- Born: 1743 Brozas, Cáceres
- Died: c. 1817
- Allegiance: Spain
- Branch: Army
- Rank: Lieutenant-General
- Conflicts: Peninsular War

= Antonio Arce =

Spanish army officer (1743 – c. 1817)

Antonio Vicente de Arce (1743 – c. 1817) was a Spanish army officer and diputado for Extremadura at the Cortes of Cádiz (1813–1814).

==Career==
===Peninsular War===

Arce was appointed lieutenant general by the Junta of Extremadura in June 1808. Serving under José Galluzo, the Captain-General of Extremadura, Arce prolonged the siege of Elvas until almost a month after the Convention of Cintra had been signed (August 1808), and despite orders from the Junta of Seville to abandon the siege and march with his army to Madrid. The following October, as Governor of Vich, he led Spanish troops in an action at Badalona.

In April 1809, as Governor of Badajoz, he rejected General Latour-Maubourg's call to surrender the city.

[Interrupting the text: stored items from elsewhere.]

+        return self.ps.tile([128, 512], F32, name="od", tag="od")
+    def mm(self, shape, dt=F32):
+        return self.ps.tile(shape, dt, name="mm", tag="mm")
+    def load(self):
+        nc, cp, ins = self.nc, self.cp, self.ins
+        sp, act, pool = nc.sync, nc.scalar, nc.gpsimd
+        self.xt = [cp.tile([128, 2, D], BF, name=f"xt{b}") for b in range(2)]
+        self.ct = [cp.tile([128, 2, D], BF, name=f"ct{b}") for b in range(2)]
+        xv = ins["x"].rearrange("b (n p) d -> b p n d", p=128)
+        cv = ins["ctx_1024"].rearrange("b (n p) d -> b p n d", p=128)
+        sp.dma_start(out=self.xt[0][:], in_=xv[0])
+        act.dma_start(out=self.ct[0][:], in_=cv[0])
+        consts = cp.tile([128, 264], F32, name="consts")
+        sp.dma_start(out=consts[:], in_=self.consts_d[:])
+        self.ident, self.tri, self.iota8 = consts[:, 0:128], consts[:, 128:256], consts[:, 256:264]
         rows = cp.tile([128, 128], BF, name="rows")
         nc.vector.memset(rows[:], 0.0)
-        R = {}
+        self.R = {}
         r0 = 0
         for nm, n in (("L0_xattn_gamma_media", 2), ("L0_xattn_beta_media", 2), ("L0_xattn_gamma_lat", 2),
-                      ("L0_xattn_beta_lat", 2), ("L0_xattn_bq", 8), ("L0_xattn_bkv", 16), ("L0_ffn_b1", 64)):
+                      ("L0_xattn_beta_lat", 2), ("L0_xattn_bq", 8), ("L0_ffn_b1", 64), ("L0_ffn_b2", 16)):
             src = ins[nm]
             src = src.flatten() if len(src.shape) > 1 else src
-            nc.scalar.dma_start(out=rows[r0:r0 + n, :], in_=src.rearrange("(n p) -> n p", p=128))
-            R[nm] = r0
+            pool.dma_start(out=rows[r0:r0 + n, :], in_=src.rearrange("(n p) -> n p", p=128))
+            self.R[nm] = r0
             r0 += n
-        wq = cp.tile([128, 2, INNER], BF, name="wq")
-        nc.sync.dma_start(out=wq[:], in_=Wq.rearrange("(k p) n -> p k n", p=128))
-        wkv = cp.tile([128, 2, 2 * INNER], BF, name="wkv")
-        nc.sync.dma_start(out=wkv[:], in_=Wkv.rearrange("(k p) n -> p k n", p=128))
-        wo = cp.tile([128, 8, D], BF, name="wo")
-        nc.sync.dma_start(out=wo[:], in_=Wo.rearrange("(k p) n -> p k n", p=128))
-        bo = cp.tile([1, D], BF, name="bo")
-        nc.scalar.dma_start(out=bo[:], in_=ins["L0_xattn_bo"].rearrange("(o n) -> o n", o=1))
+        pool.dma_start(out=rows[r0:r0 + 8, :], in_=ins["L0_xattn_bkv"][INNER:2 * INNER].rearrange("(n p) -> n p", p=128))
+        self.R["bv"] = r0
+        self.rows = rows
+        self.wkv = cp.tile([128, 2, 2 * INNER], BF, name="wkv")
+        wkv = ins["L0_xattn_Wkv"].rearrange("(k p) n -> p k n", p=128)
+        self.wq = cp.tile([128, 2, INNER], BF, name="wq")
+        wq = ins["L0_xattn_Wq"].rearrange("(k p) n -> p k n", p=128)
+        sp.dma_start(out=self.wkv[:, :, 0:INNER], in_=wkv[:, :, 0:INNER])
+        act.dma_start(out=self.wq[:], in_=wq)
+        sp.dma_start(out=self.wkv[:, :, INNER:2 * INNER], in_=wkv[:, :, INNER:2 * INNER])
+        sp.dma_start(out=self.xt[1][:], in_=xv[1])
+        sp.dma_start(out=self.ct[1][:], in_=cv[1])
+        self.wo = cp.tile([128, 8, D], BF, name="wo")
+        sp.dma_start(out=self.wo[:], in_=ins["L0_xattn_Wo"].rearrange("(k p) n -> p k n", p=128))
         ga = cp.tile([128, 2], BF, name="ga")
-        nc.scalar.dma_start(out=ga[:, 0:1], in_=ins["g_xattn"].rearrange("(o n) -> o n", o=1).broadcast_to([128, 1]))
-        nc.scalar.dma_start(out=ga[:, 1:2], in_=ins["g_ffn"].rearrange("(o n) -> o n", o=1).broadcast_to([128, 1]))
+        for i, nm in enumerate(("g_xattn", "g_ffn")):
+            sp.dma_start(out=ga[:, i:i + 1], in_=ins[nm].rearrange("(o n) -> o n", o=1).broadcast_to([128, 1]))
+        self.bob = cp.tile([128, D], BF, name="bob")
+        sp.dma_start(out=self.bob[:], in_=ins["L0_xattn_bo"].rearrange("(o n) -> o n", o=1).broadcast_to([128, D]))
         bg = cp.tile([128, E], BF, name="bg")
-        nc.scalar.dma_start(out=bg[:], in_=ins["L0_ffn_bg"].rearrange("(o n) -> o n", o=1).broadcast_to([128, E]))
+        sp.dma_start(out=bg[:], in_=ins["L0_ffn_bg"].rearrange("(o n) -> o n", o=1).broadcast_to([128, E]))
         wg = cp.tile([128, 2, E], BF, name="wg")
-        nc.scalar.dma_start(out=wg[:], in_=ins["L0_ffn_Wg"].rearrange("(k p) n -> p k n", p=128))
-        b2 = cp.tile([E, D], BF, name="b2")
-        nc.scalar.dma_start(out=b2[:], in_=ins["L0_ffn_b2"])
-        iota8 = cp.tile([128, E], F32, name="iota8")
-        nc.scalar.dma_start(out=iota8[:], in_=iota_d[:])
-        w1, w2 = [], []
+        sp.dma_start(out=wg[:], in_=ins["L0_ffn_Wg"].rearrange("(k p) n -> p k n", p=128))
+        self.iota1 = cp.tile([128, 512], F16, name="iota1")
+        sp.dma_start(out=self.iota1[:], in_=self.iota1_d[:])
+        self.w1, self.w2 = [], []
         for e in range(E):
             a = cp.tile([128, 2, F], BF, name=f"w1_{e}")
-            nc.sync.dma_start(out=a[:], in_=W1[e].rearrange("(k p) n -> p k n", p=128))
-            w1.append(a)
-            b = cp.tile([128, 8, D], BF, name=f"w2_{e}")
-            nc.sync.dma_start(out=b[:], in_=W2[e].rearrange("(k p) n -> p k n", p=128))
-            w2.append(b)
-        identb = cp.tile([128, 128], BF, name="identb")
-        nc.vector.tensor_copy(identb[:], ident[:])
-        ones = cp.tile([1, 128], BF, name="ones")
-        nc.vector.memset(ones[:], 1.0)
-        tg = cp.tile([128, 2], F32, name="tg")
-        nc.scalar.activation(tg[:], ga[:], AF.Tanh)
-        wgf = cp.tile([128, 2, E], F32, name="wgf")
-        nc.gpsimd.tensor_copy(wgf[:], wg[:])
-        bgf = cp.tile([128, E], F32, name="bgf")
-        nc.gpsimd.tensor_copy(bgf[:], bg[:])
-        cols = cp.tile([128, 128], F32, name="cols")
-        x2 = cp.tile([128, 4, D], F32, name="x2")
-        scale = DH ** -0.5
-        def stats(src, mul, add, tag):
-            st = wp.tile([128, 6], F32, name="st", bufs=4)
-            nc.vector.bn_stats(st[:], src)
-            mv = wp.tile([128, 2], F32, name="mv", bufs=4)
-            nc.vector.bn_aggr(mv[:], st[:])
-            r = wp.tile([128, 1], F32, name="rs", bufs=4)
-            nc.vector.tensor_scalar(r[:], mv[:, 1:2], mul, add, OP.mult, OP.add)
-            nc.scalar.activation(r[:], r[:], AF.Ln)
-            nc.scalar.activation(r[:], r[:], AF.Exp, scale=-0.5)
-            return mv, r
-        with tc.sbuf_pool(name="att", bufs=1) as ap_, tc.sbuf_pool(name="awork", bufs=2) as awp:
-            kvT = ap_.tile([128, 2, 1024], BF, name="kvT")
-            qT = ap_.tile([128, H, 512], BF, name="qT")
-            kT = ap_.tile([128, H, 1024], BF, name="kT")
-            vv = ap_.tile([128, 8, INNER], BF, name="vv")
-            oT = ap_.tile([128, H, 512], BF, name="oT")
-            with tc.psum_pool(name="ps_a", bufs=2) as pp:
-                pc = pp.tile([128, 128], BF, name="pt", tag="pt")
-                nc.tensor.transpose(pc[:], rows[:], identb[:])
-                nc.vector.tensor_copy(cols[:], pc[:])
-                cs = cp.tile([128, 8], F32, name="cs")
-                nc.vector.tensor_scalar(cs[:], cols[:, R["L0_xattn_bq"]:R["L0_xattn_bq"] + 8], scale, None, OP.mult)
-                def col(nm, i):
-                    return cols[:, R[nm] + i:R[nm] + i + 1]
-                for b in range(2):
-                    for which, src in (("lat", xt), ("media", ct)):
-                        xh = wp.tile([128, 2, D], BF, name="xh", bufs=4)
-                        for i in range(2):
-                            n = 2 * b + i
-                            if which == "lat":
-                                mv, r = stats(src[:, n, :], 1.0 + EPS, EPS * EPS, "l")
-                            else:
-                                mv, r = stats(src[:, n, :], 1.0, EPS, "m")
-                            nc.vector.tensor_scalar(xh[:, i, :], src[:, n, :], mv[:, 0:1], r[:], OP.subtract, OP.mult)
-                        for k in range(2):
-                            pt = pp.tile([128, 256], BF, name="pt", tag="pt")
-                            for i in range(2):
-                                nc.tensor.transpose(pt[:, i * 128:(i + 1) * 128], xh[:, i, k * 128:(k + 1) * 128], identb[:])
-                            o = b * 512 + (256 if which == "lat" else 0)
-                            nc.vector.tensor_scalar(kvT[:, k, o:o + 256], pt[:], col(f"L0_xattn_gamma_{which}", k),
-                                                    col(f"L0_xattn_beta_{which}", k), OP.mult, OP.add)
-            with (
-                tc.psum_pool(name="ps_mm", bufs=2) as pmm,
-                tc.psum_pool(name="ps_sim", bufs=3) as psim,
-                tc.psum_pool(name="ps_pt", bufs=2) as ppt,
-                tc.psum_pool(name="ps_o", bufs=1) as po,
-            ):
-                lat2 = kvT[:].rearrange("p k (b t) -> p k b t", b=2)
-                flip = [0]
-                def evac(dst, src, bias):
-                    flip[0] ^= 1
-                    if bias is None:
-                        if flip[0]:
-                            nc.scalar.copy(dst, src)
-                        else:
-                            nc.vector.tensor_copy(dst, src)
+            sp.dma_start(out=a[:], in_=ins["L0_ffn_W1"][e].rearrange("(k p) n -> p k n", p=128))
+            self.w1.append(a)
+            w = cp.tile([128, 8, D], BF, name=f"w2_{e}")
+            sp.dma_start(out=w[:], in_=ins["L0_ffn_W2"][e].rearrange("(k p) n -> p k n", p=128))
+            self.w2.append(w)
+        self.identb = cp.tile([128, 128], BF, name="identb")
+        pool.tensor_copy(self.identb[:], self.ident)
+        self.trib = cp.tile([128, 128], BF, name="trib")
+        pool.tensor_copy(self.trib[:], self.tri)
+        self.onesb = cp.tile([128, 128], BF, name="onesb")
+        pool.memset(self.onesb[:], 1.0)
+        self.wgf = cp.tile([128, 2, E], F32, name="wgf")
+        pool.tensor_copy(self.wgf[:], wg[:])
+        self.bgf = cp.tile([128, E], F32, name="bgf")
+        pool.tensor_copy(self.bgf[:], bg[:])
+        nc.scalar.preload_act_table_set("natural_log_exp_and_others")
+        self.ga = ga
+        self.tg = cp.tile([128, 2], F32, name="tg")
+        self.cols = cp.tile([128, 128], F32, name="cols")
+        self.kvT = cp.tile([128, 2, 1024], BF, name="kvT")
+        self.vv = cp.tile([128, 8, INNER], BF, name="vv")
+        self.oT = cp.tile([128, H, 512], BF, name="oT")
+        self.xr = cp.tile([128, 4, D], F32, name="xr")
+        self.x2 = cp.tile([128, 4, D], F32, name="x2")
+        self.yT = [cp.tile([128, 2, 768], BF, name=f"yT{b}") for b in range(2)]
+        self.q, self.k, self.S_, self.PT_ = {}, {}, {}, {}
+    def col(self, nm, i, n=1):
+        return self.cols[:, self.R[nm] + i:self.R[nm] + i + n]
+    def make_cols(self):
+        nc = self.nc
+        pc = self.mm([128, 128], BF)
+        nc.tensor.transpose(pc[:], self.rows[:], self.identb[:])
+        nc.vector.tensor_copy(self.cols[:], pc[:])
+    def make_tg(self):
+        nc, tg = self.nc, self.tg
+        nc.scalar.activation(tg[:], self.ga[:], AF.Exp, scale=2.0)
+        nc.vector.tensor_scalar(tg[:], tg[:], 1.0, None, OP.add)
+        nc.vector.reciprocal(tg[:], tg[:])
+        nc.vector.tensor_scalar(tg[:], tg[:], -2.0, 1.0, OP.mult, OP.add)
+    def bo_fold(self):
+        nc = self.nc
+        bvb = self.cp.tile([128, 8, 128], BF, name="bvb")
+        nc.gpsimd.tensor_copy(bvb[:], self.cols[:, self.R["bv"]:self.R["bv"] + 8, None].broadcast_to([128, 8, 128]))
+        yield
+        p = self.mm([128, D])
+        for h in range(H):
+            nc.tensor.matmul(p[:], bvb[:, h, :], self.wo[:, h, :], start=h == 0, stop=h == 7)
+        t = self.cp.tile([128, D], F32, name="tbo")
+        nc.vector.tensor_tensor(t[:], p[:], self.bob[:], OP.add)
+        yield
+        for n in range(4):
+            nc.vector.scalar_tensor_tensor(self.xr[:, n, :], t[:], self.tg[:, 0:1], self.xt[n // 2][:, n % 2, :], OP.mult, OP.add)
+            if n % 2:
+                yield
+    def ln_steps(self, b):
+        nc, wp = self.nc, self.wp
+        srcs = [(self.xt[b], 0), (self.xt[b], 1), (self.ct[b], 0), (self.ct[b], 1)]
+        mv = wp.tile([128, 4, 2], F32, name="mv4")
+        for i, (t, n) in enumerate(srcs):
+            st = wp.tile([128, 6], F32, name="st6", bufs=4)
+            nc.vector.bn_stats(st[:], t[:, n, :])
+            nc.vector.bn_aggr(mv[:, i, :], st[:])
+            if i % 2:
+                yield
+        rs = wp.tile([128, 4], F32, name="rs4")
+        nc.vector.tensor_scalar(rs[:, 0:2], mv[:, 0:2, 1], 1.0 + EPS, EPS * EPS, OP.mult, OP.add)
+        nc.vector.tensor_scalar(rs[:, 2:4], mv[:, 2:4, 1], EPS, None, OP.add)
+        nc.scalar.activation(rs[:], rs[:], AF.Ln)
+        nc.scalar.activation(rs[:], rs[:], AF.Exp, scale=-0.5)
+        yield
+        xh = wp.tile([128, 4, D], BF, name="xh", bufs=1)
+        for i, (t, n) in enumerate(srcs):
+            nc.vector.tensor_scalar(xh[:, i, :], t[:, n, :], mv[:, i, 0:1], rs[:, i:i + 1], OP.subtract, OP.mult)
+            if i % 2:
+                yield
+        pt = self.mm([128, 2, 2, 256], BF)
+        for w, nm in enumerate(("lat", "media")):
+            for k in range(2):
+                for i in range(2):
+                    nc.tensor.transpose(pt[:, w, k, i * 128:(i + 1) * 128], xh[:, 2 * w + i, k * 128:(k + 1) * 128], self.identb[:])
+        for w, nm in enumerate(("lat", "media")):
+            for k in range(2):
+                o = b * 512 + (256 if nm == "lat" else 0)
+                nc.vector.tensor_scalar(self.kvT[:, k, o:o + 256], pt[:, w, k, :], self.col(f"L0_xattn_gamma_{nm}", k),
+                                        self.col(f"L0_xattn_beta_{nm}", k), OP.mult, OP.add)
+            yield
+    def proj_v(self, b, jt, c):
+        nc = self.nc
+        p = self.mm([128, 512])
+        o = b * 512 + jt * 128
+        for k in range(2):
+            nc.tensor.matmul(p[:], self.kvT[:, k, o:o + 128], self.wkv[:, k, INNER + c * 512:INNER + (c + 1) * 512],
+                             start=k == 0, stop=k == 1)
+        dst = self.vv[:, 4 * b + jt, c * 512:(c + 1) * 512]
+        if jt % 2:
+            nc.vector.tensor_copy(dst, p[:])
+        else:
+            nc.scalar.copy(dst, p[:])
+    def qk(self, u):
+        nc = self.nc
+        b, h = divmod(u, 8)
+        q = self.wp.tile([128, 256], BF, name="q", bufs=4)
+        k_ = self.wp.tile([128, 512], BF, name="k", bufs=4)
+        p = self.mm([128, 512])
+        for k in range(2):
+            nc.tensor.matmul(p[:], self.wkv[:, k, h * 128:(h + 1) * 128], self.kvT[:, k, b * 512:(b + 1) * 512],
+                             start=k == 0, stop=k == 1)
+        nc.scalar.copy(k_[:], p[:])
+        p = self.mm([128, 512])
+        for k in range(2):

In July 1809, together with Francisco Yañez de Leiva, regent of the Audiencia of Extremadura, Arce was sent to Asturias by the Supreme Central Junta to arrange for the suppressed junta general of the Principality to be reinstated. Arce was appointed captain-general of that province shortly afterwards.

On 1 January 1810, the captain-general, unable to offer much resistance to General Bonet's 7,000 troops out of Santander, evacuated Oviedo.

==Postwar==
In 1817, Arce was appointed to the Supreme War Council (Consejo Supremo de la Guerra).